**WORK INSTRUCTIONS**
Give again, word for word, every line in the entries below from the line with "7. Pacing of" up to and including the line with "the first block.", and no other line.

**INFORMATION SHOWN**
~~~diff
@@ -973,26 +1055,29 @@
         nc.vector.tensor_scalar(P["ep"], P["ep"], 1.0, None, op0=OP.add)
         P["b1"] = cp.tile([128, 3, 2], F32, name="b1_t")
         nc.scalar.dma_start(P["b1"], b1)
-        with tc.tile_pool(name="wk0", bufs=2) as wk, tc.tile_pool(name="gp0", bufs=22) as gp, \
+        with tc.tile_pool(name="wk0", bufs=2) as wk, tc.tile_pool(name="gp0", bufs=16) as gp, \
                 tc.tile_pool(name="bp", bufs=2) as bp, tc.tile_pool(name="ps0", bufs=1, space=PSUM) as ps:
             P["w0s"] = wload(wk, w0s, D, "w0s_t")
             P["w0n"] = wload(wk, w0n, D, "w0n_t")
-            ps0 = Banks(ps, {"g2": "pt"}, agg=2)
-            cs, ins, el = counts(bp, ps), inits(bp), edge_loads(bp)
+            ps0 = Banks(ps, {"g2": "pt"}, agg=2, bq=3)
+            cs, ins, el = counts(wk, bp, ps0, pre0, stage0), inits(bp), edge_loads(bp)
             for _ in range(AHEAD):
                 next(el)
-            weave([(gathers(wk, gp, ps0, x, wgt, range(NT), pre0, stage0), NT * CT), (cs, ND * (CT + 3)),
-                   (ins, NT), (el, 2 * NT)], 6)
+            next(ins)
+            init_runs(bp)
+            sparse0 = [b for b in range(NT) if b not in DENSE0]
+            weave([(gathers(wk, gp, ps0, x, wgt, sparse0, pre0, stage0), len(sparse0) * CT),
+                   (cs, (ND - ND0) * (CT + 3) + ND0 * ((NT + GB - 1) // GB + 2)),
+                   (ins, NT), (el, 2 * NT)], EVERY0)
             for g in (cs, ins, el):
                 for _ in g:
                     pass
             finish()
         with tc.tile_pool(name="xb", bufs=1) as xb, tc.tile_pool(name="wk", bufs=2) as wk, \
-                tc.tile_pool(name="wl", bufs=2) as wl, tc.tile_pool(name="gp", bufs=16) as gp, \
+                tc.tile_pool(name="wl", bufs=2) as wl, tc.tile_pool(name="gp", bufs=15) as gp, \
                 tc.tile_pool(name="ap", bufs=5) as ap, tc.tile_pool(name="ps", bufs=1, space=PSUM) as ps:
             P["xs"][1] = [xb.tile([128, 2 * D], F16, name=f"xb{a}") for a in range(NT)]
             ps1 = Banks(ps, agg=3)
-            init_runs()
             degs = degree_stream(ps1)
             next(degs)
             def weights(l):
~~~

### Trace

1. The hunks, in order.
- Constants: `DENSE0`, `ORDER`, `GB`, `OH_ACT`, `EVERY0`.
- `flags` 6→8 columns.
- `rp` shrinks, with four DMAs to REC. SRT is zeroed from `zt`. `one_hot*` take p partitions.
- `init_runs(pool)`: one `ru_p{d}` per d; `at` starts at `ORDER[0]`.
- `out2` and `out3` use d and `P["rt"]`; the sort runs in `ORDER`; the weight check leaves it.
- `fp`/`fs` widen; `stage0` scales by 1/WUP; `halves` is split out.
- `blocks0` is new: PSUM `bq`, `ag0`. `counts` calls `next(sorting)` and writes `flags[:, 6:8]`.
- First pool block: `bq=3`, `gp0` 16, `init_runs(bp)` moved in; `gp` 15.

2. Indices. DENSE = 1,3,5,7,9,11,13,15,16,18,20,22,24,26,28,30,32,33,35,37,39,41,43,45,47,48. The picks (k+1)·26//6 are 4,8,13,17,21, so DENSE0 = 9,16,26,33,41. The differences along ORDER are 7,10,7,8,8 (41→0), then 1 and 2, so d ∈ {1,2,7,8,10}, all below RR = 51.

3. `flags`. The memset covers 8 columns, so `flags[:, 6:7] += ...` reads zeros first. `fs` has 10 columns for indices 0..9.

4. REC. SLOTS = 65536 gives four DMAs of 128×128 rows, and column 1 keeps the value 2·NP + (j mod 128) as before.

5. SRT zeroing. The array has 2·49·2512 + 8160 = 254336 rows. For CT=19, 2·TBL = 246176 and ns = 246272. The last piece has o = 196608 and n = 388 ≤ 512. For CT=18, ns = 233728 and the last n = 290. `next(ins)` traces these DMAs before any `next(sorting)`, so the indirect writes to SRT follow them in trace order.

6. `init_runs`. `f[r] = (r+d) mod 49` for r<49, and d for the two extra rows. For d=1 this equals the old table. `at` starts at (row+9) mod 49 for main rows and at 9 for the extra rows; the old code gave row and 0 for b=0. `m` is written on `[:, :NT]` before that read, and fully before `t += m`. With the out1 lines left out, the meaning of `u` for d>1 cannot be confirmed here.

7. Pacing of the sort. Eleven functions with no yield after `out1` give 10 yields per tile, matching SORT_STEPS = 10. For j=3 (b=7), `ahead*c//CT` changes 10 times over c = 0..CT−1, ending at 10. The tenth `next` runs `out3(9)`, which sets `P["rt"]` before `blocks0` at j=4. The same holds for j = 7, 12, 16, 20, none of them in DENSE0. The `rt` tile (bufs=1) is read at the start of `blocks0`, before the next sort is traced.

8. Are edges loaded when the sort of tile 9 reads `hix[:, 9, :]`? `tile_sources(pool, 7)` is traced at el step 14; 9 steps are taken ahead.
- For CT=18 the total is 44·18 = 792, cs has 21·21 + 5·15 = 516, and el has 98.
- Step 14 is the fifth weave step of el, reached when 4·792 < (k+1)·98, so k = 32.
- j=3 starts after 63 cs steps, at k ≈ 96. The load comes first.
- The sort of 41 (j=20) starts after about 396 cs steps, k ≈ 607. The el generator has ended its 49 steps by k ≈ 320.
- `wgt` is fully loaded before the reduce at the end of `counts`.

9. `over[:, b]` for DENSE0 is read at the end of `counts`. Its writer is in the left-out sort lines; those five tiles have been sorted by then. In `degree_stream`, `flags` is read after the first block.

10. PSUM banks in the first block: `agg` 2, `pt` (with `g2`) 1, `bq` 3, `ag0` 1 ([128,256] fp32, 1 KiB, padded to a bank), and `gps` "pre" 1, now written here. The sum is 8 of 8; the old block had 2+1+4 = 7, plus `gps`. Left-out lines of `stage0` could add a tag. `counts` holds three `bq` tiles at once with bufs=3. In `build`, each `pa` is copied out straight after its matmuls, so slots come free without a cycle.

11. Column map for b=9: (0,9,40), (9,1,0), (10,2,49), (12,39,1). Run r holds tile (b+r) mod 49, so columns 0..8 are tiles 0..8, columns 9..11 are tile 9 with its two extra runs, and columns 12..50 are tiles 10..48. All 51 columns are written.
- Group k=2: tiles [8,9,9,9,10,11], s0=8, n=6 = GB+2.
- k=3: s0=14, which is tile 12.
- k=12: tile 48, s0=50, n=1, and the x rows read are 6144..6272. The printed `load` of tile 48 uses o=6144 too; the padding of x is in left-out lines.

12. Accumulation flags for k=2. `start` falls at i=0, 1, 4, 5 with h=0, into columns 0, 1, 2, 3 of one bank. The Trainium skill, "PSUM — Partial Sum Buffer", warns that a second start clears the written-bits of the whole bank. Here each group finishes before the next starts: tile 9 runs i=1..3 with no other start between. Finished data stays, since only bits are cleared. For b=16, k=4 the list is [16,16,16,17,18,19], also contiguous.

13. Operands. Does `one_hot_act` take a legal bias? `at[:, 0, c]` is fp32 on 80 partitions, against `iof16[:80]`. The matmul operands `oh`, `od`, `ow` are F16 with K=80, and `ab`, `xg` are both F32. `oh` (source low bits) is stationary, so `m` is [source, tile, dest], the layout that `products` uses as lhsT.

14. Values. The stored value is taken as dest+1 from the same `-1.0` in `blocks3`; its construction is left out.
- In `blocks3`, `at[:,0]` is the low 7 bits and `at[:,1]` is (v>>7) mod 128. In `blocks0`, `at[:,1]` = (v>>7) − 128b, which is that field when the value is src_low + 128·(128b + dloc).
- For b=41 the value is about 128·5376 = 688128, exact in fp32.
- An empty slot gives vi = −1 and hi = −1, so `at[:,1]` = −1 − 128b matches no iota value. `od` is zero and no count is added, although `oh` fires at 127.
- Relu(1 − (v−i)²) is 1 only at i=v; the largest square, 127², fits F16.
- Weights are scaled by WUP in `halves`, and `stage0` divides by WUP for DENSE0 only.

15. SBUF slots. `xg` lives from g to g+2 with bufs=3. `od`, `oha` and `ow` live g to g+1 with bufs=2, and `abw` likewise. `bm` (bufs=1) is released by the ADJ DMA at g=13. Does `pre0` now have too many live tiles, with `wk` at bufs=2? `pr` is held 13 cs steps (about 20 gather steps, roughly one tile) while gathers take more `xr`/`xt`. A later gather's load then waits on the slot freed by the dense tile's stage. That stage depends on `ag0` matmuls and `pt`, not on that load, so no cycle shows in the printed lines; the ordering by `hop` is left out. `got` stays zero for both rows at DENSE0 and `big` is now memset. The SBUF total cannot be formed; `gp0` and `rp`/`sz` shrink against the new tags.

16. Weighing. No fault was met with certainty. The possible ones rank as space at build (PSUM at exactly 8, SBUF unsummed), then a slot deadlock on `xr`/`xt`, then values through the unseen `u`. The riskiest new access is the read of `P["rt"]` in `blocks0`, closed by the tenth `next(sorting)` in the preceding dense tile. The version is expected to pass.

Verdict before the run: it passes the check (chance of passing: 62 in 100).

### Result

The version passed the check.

* * *

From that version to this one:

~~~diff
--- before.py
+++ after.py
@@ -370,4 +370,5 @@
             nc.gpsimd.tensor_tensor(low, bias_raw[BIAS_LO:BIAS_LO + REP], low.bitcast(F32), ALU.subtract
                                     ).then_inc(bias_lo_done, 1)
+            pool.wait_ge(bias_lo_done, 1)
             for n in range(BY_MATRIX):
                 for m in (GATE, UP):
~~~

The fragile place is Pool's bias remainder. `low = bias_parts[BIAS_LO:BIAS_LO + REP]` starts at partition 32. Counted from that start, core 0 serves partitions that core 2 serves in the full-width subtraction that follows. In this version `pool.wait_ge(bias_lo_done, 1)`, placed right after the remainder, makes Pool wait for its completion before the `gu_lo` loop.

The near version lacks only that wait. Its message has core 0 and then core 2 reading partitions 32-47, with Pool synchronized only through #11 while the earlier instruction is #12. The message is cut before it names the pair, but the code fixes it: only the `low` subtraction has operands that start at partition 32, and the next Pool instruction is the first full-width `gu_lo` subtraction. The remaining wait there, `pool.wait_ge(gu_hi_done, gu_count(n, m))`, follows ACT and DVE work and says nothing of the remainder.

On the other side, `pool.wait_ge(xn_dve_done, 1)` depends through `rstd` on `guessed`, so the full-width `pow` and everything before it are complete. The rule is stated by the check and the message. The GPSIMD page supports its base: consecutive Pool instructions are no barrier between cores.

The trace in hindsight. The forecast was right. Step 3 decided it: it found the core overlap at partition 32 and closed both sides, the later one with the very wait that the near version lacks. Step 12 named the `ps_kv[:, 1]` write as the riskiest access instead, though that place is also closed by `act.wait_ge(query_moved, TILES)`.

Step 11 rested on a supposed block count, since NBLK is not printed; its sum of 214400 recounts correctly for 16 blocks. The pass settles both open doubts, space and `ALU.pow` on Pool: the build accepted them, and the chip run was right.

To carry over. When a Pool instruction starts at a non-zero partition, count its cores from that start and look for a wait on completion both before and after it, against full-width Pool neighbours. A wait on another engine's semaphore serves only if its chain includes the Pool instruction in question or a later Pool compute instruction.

**OUTPUT FOR THIS TASK**
7. Pacing of the sort. Eleven functions with no yield after `out1` give 10 yields per tile, matching SORT_STEPS = 10. For j=3 (b=7), `ahead*c//CT` changes 10 times over c = 0..CT−1, ending at 10. The tenth `next` runs `out3(9)`, which sets `P["rt"]` before `blocks0` at j=4. The same holds for j = 7, 12, 16, 20, none of them in DENSE0. The `rt` tile (bufs=1) is read at the start of `blocks0`, before the next sort is traced.

8. Are edges loaded when the sort of tile 9 reads `hix[:, 9, :]`? `tile_sources(pool, 7)` is traced at el step 14; 9 steps are taken ahead.
- For CT=18 the total is 44·18 = 792, cs has 21·21 + 5·15 = 516, and el has 98.
- Step 14 is the fifth weave step of el, reached when 4·792 < (k+1)·98, so k = 32.
- j=3 starts after 63 cs steps, at k ≈ 96. The load comes first.
- The sort of 41 (j=20) starts after about 396 cs steps, k ≈ 607. The el generator has ended its 49 steps by k ≈ 320.
- `wgt` is fully loaded before the reduce at the end of `counts`.

9. `over[:, b]` for DENSE0 is read at the end of `counts`. Its writer is in the left-out sort lines; those five tiles have been sorted by then. In `degree_stream`, `flags` is read after the first block.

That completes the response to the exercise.